This month my 3DS Max subscription is due, and I had saved to cover it, but then I thought hey, why spend money on it if I don't have to. The indie version already saves me a lot of money, only $450 a year compared to the normal $3000, but while it used to be easy to justify the cost as part of the business, now it's just a very expensive tool for mostly model railway stuff:)
The answer, apparently, is Blender. This is free, and everybody uses it these days, plus Asobo now support it for MSFS development. I've tried it before, and couldn't make it do anything, but last month I tried again, and after a lot of false starts, I'm starting to make progress. Youtube is great, as always, and I've been following the donut tutorial by Blender Guru, hours and hours of video just to model a donut. I didn't really have any use for a donut in my scenery, but I persevered.
Here's the result, just to prove how far I've come:

Anyone can make their own donut, you just need to download Blender for free, and spend hours and hours frustratingly trying to follow the tutorial.

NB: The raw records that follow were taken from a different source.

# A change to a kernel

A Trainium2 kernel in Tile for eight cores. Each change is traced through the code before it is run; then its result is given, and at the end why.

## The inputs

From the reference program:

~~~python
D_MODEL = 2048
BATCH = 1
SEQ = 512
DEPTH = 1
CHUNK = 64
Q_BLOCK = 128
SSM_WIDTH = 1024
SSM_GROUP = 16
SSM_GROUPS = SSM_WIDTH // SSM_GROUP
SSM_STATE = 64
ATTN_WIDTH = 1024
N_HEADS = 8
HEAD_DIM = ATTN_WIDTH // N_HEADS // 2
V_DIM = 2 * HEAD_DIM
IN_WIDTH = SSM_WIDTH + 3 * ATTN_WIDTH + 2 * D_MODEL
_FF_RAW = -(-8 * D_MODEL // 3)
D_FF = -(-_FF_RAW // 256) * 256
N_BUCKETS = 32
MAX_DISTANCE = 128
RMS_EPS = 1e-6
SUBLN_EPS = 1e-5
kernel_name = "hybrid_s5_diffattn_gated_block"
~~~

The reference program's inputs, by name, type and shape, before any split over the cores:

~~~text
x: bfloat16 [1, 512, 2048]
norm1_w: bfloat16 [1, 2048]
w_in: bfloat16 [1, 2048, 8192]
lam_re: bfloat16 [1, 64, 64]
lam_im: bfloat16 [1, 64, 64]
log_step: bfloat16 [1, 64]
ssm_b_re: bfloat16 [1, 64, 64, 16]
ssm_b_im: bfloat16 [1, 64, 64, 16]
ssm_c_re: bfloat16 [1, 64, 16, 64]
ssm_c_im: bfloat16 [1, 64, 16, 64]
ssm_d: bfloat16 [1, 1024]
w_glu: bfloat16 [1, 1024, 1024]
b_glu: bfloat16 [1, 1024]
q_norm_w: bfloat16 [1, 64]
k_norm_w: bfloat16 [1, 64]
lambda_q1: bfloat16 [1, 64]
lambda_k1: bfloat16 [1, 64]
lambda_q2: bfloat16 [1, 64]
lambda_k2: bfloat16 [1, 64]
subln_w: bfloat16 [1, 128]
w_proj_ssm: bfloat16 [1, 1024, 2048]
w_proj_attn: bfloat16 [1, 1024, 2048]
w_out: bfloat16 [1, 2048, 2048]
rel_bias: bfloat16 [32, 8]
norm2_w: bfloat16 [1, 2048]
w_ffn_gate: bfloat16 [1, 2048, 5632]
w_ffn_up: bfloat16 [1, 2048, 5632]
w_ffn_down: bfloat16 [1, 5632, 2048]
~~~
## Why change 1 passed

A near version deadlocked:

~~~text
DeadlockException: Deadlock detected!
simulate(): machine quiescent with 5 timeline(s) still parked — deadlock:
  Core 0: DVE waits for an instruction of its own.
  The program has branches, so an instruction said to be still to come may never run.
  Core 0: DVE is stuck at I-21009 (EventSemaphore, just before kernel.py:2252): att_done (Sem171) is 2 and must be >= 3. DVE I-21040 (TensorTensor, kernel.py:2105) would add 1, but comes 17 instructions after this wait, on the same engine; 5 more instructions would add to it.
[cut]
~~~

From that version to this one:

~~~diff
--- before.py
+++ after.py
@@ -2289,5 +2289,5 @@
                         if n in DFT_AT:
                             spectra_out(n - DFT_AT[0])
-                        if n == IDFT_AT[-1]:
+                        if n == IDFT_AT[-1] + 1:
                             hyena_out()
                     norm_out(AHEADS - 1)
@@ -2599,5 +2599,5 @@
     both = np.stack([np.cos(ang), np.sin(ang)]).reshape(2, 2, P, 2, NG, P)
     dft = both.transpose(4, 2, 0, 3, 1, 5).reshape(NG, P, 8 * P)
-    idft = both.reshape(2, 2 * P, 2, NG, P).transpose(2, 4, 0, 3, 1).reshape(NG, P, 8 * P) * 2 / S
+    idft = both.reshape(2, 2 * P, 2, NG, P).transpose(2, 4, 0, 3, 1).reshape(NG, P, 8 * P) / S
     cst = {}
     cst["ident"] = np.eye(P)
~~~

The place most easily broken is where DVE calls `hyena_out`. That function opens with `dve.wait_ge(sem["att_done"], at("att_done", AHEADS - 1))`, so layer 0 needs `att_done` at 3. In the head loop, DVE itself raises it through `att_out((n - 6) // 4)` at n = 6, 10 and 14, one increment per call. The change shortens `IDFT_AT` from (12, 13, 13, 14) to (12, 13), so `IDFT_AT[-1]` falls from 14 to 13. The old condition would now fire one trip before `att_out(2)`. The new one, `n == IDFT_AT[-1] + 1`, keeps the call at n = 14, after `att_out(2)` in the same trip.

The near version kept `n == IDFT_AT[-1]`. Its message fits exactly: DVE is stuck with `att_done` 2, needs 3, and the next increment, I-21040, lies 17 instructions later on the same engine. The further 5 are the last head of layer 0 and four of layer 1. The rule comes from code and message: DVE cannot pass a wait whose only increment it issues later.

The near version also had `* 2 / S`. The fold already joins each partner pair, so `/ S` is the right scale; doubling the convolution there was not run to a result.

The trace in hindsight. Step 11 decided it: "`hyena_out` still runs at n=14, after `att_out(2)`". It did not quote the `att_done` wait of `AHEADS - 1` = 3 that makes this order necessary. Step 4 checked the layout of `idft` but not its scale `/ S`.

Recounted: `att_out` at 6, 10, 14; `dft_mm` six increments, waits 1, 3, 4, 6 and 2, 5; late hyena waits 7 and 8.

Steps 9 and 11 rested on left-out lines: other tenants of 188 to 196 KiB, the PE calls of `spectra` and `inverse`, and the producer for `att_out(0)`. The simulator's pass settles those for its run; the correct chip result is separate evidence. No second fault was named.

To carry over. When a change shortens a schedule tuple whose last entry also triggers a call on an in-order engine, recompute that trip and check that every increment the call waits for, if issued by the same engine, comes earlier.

All good clean fun, and non-fattening, apart from all that sitting.
Of course you can't even pop your finished donut into MSFS, as the sim doesn't support the required geometry nodes (something you'll learn about). The first screenshot is using Blender's 'quality' renderer, which doesn't like MSFS textures, although it does handle the normals -- again, you'd learn all this if you had a go.... The second shot is the quick and dirty Eevee renderer, which doesn't look as good but has all the textures.


If you exported this for the sim, you'll lose the sprinkles, though, so I won't be releasing Rob's Flying Donuts any time soon.
I use Blender 3.3, which is the officially supported version for MSFS, plus the latest 4.2. You can install whatever and however many versions you like. When I did a search for version 3.3 the first result was the Microsoft Windows store, which is weird, but it's great to have it installed as a Windows app.
Get Blender here.
And here's the donut bloke on youtube.
At the moment I'm trying to finish NZPP using Blender, but still in that awkward phase where everything is difficult, and I keep forgetting how I just did something. Some weird happenings, with tools just disappearing, and it isn't as 'polished' as the expensive 3DS Max. At one point I was zoomed in on a cabinet to tidy up the mapping and one of the office chairs just cruised through the view. It is either haunted or somehow I accidentally added an animation keyframe, probably the former.
A huge benefit of moving to Blender is that I get to exercise my brain, and get to recall a lot of swear words from the old GMAX days.